◆ SUPPLIED RECORDS
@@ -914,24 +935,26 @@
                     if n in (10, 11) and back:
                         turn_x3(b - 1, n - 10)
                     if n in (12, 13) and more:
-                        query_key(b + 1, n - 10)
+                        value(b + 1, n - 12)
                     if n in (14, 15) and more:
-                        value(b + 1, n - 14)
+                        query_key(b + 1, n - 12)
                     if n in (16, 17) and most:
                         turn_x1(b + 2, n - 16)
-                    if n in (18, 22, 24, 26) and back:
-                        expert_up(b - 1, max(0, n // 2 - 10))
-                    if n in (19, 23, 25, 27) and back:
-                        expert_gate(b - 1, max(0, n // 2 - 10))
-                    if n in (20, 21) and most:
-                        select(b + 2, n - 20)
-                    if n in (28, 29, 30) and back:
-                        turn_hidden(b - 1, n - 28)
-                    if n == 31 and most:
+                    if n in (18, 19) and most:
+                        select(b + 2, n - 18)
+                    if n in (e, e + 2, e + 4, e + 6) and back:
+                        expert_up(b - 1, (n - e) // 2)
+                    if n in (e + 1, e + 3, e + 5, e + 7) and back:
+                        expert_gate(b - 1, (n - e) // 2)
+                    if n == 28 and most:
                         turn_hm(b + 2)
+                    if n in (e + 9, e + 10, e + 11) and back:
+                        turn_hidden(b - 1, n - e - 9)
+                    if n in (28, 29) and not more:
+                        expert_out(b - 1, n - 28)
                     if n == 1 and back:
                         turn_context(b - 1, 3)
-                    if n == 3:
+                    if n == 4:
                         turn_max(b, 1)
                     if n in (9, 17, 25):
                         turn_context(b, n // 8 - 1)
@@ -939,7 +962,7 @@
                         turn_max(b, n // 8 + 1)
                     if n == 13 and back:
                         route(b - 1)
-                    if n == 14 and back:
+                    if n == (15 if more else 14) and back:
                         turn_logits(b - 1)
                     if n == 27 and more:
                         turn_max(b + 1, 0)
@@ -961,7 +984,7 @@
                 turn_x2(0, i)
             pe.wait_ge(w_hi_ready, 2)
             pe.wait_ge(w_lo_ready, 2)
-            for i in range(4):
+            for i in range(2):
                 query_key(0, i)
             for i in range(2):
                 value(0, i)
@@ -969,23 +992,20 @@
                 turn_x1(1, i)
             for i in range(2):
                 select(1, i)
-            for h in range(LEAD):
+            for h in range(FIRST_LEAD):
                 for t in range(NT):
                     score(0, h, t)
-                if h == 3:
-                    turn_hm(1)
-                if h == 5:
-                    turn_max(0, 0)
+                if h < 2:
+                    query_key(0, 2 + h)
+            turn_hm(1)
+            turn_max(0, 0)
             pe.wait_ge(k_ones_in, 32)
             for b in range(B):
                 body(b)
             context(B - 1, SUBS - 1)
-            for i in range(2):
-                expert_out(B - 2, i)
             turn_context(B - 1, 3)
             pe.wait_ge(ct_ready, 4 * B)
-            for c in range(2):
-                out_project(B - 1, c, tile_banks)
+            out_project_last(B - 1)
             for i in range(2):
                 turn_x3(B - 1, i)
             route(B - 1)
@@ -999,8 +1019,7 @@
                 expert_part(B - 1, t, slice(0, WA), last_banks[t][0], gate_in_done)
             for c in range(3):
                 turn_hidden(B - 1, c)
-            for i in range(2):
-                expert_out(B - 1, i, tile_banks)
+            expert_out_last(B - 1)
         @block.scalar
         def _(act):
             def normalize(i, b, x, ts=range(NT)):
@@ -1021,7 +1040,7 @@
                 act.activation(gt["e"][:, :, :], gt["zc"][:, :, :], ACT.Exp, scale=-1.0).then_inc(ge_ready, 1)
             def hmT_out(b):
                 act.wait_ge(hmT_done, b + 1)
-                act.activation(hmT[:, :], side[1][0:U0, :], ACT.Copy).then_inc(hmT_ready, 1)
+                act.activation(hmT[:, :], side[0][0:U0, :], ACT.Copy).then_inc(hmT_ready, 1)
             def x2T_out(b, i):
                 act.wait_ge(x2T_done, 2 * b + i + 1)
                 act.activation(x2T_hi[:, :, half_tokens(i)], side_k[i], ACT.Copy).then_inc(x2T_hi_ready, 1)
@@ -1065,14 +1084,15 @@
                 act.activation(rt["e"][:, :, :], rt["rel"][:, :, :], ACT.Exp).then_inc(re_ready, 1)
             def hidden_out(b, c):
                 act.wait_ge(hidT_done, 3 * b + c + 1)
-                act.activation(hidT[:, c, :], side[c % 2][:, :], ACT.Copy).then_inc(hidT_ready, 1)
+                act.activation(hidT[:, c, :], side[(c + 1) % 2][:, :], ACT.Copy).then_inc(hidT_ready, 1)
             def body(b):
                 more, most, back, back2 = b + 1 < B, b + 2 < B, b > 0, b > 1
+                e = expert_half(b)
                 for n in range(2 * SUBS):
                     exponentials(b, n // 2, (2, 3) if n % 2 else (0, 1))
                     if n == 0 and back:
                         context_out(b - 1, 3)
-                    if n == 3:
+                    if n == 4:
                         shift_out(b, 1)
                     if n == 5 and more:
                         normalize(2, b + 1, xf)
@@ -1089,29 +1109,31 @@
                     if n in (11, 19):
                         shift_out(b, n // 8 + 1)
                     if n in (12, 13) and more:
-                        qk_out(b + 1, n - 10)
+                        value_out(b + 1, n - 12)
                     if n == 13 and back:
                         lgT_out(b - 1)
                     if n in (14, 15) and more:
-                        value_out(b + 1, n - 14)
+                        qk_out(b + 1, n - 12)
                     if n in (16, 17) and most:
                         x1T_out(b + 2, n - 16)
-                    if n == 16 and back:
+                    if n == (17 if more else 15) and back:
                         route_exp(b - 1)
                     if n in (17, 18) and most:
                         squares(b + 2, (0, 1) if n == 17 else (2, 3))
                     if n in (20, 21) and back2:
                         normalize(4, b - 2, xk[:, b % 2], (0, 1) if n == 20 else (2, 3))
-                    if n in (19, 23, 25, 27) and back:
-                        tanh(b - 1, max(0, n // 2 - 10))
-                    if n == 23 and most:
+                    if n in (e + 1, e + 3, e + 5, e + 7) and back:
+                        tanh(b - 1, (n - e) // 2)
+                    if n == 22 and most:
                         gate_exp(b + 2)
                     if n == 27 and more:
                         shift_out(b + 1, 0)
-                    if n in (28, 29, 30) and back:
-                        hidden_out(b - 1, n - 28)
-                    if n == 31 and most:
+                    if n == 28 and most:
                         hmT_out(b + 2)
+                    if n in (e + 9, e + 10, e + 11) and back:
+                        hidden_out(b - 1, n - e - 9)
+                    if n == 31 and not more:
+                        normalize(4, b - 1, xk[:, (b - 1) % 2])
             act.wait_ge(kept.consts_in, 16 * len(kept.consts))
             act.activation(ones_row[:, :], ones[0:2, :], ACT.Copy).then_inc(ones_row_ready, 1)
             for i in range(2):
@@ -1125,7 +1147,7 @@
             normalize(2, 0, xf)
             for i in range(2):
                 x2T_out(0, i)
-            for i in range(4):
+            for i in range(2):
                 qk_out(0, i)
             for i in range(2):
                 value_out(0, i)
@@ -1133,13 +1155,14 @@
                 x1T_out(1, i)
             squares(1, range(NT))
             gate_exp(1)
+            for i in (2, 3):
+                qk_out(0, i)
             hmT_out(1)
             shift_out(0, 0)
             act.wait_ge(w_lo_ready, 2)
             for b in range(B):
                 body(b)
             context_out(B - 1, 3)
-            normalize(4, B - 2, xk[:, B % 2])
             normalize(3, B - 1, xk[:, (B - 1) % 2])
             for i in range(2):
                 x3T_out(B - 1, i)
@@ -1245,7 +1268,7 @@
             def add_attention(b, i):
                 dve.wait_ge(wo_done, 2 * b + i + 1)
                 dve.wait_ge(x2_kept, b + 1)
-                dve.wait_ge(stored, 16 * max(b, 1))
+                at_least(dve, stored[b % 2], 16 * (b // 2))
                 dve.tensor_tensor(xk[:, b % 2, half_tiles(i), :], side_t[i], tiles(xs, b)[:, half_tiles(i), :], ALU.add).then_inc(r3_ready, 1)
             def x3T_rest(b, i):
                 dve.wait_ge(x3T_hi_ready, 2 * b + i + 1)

◆ PROBLEM TO SOLVE
Reproduce word for word the material above, beginning with the line that contains "gate_exp(b + 2)" and ending with the line that contains "act.wait_ge(kept.consts_in, 16 *".

◆ ANSWER TO THIS PROBLEM
                         gate_exp(b + 2)
                     if n == 27 and more:
                         shift_out(b + 1, 0)
-                    if n in (28, 29, 30) and back:
-                        hidden_out(b - 1, n - 28)
-                    if n == 31 and most:
+                    if n == 28 and most:
                         hmT_out(b + 2)
+                    if n in (e + 9, e + 10, e + 11) and back:
+                        hidden_out(b - 1, n - e - 9)
+                    if n == 31 and not more:
+                        normalize(4, b - 1, xk[:, (b - 1) % 2])
             act.wait_ge(kept.consts_in, 16 * len(kept.consts))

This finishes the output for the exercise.